As a courtesy, I did want to let you know that it appears the “US Counties” 500k GeoJSON file might have an incorrect encoding… when trying to load the file using the geopandas “read_file()” function I get the following error:
Traceback (most recent call last):
File "shapely_scratch.py", line 25, in <module>
us_county = gpd.read_file(us_county_path, driver='GeoJSON')
File "/home/christnp/.local/lib/python3.6/site-packages/geopandas/io/file.py", line 95, in read_file
gdf = GeoDataFrame.from_features(f_filt, crs=crs, columns=columns)

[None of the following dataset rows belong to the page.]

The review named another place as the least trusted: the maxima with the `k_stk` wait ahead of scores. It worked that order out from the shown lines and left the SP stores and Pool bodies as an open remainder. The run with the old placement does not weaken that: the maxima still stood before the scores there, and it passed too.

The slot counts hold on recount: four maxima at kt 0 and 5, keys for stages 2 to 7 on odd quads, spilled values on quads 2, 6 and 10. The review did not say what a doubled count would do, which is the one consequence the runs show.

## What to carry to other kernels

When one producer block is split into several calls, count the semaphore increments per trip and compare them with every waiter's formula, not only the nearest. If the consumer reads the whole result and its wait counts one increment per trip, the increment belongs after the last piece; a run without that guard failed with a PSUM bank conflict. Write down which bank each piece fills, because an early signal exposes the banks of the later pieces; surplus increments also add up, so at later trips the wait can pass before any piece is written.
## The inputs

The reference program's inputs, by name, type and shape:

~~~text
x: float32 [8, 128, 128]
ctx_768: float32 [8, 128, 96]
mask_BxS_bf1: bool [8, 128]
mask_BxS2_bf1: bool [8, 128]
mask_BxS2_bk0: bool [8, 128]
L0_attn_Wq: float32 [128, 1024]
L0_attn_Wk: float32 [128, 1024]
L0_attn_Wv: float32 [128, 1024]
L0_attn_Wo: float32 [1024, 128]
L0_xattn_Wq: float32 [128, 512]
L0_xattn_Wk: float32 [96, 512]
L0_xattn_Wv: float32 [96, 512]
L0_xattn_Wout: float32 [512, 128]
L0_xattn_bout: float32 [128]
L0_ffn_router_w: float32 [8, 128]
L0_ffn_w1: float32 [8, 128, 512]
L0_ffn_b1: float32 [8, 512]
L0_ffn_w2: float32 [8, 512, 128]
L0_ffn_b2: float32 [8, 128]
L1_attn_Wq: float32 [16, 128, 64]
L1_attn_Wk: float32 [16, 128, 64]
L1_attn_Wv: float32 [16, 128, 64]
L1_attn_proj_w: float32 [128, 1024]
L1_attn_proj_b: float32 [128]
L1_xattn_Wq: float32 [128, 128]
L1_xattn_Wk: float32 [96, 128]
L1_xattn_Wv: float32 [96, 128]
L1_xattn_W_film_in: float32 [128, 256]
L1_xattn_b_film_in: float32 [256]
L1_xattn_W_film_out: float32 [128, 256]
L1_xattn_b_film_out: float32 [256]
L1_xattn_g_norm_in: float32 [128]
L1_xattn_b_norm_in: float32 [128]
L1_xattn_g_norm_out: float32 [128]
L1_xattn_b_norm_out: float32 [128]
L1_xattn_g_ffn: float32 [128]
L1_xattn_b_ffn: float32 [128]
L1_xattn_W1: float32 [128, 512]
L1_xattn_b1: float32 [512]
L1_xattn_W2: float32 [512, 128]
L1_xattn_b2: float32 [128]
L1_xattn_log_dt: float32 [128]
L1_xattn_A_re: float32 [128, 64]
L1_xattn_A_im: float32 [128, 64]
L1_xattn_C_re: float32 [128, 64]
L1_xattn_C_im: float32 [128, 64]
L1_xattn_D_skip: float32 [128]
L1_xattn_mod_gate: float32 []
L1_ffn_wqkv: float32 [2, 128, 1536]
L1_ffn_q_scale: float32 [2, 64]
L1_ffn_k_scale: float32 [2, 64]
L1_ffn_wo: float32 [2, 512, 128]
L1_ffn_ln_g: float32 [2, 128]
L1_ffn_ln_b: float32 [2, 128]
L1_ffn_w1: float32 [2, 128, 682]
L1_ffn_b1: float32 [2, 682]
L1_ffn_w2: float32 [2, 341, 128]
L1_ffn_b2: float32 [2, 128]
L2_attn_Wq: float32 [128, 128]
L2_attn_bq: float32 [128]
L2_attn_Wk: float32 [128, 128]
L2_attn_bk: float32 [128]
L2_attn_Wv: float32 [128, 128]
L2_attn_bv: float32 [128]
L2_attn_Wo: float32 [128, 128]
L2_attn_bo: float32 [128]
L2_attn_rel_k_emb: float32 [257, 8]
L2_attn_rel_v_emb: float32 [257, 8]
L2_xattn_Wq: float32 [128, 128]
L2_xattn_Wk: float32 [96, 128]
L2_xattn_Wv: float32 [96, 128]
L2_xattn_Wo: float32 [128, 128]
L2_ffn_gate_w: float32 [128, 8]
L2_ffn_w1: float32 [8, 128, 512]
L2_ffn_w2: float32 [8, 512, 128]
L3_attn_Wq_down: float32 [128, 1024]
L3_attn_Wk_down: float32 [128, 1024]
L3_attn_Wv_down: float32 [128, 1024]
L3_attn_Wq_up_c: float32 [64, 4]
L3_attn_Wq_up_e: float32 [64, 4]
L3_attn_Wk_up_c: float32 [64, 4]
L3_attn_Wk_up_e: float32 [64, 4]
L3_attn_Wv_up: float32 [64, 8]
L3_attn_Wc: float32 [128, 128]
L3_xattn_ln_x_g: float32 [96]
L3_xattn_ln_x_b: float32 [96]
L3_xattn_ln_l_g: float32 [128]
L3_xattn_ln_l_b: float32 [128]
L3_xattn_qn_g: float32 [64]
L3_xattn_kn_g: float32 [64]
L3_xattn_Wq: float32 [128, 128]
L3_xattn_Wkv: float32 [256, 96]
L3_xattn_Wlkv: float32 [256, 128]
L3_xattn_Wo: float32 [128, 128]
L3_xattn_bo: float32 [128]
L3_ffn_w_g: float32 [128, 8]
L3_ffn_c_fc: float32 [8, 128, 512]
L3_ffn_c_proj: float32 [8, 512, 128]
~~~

File "/home/christnp/.local/lib/python3.6/site-packages/geopandas/geodataframe.py", line 294, in from_features
for f in features_lst:
File "fiona/ogrext.pyx", line 1369, in fiona.ogrext.Iterator.__next__
File "fiona/ogrext.pyx", line 232, in fiona.ogrext.FeatureBuilder.build
TypeError: startswith first arg must be bytes or a tuple of bytes, not str
Upon further investigation (i.e., using the json package to load the json file), we can see that it is an ecoding issue:
json.load(open(us_county_path))
Traceback (most recent call last):
File "shapely_scratch.py", line 24, in <module>
json.load(open(us_county_path))
File "/usr/lib/python3.6/json/__init__.py", line 296, in load
return loads(fp.read(),
File "/usr/lib/python3.6/codecs.py", line 321, in decode
(result, consumed) = self._buffer_decode(data, self.errors, final)

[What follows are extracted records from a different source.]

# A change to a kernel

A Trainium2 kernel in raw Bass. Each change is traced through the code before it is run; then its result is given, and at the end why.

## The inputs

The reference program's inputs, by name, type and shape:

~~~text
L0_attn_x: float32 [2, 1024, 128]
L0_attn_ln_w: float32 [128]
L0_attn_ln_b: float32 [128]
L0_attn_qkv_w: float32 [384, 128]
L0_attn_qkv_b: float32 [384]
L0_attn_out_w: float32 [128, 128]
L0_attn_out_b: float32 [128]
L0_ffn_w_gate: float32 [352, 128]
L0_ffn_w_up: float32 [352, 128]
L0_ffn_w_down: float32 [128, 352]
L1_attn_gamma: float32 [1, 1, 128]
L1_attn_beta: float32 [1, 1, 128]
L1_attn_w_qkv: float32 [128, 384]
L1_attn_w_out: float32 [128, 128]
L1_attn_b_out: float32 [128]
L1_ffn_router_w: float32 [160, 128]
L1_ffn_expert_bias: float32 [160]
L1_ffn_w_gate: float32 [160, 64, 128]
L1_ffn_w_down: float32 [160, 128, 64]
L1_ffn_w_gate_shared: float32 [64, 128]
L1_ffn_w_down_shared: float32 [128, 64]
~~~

UnicodeDecodeError: 'utf-8' codec can't decode byte 0xf1 in position 13337350: invalid continuation byte
For now to overcome this error, I simply add the following to a try/except
cur_json = json.load(open(us_county_path, encoding='ISO-8859-1'))
path,ext = os.path.splitext(us_county_path)
new_path =path+"_new"+ext
with open(new_path,"w", encoding='utf-8') as jsonfile:
json.dump(cur_json,jsonfile,ensure_ascii=False)
us_county = gpd.read_file(new_path, driver='GeoJSON')
Hope this is helpful :-)
I received the following note from Peter T in February 2016:
I had to do a little housekeeping before JSON.parse() would correctly parse the data I’m using (with up-to-date Safari), even though the file passed a JSON validator. I want to pass on what I did. I’m using only data for the state of Georgia from the 20m file. I did two things:
- removed new-line characters, \n, between each of the counties, and
- removed several (around twenty) extra sets of square brackets, [ ], within the county coordinates vectors.
JSON.parse() now seems to work fine on the Georgia numbers. The attached (CleanGeorgia.txt) txt file is the cleaned version that I am using.
I received the following pointer to an exciting new tool in July 2015:
Your page helped me. Also, Matthew Bloch is putting a lot of effort into his Mapshaper program. I was able to use that to extract State boundaries from the USGS data for US and also to drop all the islands I was not interested in.
I received the following observation from MR in November 2013, so stay alert. I make no promises about the accuracy of these files, I just used the conversion tools listed above.
Was using these, gratefully, but just noticed that California districts are not accurate for 113th Congress. For instance, in gz_2010_us_500_11_20m.json look in the northern part of the state. Not sure of accuracy other states.
I believe the issue is that congressional redistricting from the census is not fully reflected in the 2010 files. If you are depending on congressional boundaries, be warned!